During the 2016 election cycle, about $707,700 out of $782,200 in expenditures went to Outreach Calling.

About $25,600 was spent on unspecified “program services,” $6,100 was used on “program development” and $5,000 was spent on veterans advocacy. Four congressional candidate committees received $1,000 apiece, for $4,000 total.

The rest — about $31,300 — was spent on salaries, bank fees, legal services, payroll taxes and accounting services.

In the first nine months of this year, FEC filings show Outreach Calling has received $1.3 million out of $1.5 million spent by the PAC. Hampton received $75,000. None of the money went to candidate committees.

So far, Put Vets First! PAC appears to be the only federal PAC using Outreach Calling as a fundraiser, according to an analysis of FEC filings.

But one of Outreach Calling’s subcontractors, Eatontown, N.J.-based Residential Programs, also has expanded from the charity world into politics. (Residential Programs did not respond to a message left in person or to several phone calls.)

The company is now raising money for the Coalition for American Veterans, a super PAC with a P.O. Box in Alexandria, Virginia. The treasurer for the super PAC, which may raise and spend unlimited amounts of money to advocate for and against politicians, is Brent Evans, who could not be reached for comment. A former treasurer, Thomas Datwyler, declined to comment.

Out of $646,500 the super PAC spent in the first nine months of this year, telemarketers have received more than $595,000. The rest has gone to fundraising consulting and bank fees, according to federal disclosure reports.

Colton Strawser, a spokesman for the Coalition for American Veterans, said the super PAC is spending a large portion of its money on fundraising because it recently reopened after a period of inactivity and is trying to grow.

Strawser would not divulge the identities of the founders of the super PAC. He said they did not wish to speak to a reporter.

Massachusetts resident Karen Tyler got a call on her cell phone from someone who wanted her to donate $100 to the Coalition for American Veterans.

Tyler, who works in the Massachusetts Department of Veterans Services, prefers to give to local charities, and she doesn’t respond to unsolicited requests for money, so she told the caller no.

“They said to me, ‘What do you mean?

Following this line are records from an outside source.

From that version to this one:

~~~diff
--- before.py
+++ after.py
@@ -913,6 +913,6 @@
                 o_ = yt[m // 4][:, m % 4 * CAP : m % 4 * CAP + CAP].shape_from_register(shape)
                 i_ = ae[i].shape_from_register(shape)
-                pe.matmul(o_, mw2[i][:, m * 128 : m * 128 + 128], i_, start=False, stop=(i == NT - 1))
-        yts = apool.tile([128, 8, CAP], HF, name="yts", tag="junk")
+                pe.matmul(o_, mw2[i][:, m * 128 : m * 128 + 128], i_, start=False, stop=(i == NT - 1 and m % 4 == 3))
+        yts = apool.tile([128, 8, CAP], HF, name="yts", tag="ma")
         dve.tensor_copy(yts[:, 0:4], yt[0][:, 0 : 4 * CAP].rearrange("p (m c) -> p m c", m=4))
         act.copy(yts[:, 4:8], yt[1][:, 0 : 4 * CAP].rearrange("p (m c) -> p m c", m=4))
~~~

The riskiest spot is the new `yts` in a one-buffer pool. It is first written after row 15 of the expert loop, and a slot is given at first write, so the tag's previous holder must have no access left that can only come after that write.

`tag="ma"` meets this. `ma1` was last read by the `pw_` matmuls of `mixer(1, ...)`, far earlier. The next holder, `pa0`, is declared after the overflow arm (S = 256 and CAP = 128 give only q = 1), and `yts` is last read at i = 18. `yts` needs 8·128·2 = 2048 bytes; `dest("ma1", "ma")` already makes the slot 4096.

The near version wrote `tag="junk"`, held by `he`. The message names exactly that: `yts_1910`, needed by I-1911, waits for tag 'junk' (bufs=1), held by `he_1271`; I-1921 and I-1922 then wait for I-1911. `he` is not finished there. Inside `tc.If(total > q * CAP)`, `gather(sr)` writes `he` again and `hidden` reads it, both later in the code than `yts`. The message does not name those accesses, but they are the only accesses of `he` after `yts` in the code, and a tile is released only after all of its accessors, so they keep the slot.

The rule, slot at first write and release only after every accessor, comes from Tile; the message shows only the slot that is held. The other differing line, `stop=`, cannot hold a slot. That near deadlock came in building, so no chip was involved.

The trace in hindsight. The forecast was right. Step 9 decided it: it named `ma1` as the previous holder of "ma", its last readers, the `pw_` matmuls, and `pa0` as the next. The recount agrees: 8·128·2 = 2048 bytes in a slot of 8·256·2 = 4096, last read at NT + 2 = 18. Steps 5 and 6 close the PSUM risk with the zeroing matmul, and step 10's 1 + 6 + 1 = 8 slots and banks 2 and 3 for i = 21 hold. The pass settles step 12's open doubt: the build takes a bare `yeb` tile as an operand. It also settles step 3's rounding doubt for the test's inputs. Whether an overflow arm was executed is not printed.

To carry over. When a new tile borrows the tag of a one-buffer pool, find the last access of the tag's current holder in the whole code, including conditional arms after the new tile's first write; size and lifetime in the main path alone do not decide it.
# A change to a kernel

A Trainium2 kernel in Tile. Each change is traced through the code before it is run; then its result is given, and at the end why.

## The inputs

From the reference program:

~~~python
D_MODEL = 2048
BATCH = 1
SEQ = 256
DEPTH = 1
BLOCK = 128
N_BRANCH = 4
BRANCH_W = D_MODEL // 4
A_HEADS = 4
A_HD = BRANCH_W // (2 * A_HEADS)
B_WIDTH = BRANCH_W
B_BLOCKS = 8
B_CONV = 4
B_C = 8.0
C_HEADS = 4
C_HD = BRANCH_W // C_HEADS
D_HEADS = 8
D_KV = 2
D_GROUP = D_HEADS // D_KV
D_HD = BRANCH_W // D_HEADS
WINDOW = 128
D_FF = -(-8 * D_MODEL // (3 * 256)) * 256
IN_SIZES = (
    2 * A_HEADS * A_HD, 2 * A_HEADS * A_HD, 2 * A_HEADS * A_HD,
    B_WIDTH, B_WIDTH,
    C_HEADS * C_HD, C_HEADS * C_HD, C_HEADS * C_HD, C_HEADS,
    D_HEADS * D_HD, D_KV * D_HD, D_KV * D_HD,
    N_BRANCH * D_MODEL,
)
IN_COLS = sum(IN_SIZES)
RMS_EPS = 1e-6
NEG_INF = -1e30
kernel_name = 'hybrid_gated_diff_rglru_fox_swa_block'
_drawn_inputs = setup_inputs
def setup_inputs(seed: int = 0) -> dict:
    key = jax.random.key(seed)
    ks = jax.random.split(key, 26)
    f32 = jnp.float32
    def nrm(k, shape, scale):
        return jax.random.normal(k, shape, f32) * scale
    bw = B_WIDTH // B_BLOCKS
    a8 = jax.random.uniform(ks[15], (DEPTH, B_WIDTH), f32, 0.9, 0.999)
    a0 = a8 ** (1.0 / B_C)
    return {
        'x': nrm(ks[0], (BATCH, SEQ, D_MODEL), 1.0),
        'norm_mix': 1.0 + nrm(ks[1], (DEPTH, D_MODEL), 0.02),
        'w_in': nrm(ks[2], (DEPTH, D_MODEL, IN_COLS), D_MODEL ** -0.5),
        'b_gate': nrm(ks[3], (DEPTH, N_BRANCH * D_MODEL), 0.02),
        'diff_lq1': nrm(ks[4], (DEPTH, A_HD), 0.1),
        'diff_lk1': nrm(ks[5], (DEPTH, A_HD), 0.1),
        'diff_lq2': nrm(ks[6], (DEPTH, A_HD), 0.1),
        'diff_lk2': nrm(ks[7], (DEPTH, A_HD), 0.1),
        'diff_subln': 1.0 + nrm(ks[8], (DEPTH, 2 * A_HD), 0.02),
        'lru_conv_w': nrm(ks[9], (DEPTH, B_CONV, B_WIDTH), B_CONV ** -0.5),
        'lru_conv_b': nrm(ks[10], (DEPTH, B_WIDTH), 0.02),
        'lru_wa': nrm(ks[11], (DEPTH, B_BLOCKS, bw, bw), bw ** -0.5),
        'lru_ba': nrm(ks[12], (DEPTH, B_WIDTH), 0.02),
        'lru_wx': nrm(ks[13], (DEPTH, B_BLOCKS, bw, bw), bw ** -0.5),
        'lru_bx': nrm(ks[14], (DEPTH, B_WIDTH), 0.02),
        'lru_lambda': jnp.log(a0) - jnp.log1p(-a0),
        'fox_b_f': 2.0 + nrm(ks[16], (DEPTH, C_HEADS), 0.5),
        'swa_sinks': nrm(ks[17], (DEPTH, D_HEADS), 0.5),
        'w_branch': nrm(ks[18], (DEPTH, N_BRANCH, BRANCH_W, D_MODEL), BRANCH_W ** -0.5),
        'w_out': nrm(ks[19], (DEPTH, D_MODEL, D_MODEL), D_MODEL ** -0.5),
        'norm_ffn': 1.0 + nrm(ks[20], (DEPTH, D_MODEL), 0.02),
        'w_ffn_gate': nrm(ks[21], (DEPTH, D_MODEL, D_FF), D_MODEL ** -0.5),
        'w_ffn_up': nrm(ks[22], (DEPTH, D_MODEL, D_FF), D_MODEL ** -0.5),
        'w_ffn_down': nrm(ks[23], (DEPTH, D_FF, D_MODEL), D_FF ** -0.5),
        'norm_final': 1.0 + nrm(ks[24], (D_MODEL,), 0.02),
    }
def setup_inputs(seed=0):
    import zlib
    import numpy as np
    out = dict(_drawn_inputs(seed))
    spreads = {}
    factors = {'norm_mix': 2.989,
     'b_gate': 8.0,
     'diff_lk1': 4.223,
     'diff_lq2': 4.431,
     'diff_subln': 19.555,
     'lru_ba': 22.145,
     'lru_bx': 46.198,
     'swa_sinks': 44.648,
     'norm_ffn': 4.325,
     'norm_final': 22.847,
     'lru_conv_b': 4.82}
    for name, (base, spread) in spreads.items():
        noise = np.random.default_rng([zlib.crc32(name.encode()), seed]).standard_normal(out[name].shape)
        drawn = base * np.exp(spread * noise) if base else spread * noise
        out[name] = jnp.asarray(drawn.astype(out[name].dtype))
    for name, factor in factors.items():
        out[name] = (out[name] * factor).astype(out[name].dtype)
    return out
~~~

Don’t you care about veterans?’” Tyler recalled. “And I was like, ‘Hold on here. I eat, breathe and sleep veterans issues.’”

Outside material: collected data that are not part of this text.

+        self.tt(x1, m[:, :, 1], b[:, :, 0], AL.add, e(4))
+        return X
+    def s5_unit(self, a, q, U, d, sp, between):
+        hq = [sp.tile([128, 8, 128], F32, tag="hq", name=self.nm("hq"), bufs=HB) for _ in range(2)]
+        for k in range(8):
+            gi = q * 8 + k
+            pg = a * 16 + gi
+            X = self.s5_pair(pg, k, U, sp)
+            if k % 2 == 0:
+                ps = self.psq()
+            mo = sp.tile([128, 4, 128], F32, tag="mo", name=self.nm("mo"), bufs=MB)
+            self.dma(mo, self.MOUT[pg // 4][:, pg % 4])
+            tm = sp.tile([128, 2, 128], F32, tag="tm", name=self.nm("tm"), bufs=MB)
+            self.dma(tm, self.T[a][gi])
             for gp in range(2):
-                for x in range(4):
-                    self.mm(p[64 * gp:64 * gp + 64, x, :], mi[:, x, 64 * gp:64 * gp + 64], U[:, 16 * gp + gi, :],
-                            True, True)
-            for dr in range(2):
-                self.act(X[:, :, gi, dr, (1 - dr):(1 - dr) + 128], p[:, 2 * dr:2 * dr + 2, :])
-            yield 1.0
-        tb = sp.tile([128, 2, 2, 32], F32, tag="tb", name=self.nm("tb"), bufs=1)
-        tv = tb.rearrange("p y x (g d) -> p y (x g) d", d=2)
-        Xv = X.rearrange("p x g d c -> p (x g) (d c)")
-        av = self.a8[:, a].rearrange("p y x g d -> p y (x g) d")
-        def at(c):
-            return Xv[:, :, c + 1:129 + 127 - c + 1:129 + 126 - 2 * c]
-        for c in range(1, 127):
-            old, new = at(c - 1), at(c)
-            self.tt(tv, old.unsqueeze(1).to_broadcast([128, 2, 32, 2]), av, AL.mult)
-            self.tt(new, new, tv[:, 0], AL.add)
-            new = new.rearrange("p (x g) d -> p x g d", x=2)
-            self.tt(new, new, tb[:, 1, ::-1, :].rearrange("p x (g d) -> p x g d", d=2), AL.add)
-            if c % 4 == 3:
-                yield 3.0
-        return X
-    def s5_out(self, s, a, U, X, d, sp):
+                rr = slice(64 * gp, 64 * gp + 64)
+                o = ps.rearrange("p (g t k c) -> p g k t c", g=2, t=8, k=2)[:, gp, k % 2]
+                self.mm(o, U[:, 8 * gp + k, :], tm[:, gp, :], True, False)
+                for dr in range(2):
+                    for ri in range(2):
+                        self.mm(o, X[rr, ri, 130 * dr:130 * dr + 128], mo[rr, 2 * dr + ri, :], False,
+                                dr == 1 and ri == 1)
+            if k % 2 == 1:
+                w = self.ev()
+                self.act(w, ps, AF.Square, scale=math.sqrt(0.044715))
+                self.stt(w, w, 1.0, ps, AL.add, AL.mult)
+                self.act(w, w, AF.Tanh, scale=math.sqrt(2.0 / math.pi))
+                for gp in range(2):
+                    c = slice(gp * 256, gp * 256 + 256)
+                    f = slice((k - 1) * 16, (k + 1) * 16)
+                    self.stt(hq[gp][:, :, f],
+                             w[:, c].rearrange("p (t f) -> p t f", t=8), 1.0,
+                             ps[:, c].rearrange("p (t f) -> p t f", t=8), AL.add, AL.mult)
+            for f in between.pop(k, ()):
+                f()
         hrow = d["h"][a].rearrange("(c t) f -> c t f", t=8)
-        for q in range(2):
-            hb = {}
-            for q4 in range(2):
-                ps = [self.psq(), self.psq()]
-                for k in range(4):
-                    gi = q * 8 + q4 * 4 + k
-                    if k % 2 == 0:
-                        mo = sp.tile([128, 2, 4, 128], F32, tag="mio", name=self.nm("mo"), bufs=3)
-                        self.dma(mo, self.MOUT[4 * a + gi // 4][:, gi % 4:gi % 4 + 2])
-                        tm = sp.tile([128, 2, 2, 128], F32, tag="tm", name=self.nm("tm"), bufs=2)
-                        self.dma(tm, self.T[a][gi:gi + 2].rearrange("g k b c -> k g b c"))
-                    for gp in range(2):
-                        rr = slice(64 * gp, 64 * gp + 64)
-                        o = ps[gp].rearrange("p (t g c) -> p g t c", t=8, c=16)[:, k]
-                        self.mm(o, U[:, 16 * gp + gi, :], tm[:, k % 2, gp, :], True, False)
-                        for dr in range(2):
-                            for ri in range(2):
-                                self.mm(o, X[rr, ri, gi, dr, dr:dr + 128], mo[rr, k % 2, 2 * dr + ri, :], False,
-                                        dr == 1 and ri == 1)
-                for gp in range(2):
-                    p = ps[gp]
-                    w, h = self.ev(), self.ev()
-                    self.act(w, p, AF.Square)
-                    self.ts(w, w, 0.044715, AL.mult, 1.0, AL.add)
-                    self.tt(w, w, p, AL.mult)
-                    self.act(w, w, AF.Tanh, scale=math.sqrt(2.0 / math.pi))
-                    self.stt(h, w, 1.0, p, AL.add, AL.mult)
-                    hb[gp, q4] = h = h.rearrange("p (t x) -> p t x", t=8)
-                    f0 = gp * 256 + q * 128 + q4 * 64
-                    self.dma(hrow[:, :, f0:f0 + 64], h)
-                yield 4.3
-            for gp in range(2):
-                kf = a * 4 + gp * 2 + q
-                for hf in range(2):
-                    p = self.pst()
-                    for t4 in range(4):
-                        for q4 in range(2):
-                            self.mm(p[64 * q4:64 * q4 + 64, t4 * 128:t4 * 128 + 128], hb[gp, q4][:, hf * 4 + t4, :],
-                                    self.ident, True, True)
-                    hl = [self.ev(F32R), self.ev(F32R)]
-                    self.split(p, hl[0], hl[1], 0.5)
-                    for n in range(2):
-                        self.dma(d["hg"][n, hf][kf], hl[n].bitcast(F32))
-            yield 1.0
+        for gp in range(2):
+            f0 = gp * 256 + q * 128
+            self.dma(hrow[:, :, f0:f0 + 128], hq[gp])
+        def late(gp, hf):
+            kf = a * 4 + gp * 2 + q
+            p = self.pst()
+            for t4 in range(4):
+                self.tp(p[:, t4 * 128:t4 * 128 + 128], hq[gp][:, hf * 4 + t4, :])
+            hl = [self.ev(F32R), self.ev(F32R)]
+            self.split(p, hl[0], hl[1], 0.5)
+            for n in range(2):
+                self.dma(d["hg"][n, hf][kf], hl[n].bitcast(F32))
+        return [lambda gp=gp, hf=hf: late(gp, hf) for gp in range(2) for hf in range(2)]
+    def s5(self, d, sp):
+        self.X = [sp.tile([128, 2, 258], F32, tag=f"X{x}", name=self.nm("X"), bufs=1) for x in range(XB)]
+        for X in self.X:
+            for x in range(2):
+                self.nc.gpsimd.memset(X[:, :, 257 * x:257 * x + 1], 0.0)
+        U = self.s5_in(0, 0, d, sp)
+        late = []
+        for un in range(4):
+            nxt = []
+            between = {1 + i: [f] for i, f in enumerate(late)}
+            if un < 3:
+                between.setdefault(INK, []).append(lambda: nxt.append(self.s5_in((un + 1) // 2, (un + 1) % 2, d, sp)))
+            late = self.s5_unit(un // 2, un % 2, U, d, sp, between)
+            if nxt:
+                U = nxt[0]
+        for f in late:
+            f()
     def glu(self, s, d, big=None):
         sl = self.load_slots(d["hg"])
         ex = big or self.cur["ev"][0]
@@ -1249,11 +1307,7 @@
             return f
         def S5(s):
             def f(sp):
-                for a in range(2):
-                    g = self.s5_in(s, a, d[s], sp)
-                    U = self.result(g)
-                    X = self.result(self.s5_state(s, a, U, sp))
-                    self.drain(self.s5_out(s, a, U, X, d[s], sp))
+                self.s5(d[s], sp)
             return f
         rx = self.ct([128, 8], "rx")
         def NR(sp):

Paul S. Ryan, vice president of policy and litigation at Common Cause, said there’s no federal campaign finance law requirement that super PACs or any political committee actually spend money on elections.

“People who set up a super PAC could use the money to buy a yacht and sail off into the sunset drinking margaritas without violating any federal campaign finance law,” Ryan said. “Super PACs that depend on major donor funding would never do so because the political professionals who run the PACs would destroy their professional reputations.”

As so-called “non-connected committees,” the Coalition for American Veterans and the Put Vets First! PAC fall into a gap in regulation between the Federal Election Commission and the Federal Trade Commission, said Brett G. Kappel, government affairs and public policy partner with the law firm Akerman LLP.

“Unscrupulous people have moved into this gap and are taking advantage of it because it’s there,” Kappel said.

The FEC cannot change its regulations to address this gap unless the law is changed, Kappel said. FEC officials have asked Congress to expand its fraud jurisdiction for at least a decade, to no avail.

Brendan Fischer, director of the federal and FEC reform program at the Campaign Legal Center, said he hasn’t seen fundraisers in the charity realm moving into the largely unregulated world of political action committees, but it makes sense.

“I wouldn’t be surprised if opportunists, if fundraising opportunists, are seeing … PACs as a new way to make money off of unsuspecting, well-intentioned donors,” he said.

Sarbanes, a vocal opponent of super PACs, condemned their use as fundraising mechanisms.

“The bottom line is this,” Sarbanes said. “The more money that sloshes around in our political system, the more opportunity there’s going to be … to take advantage of that and try to make a fast buck.”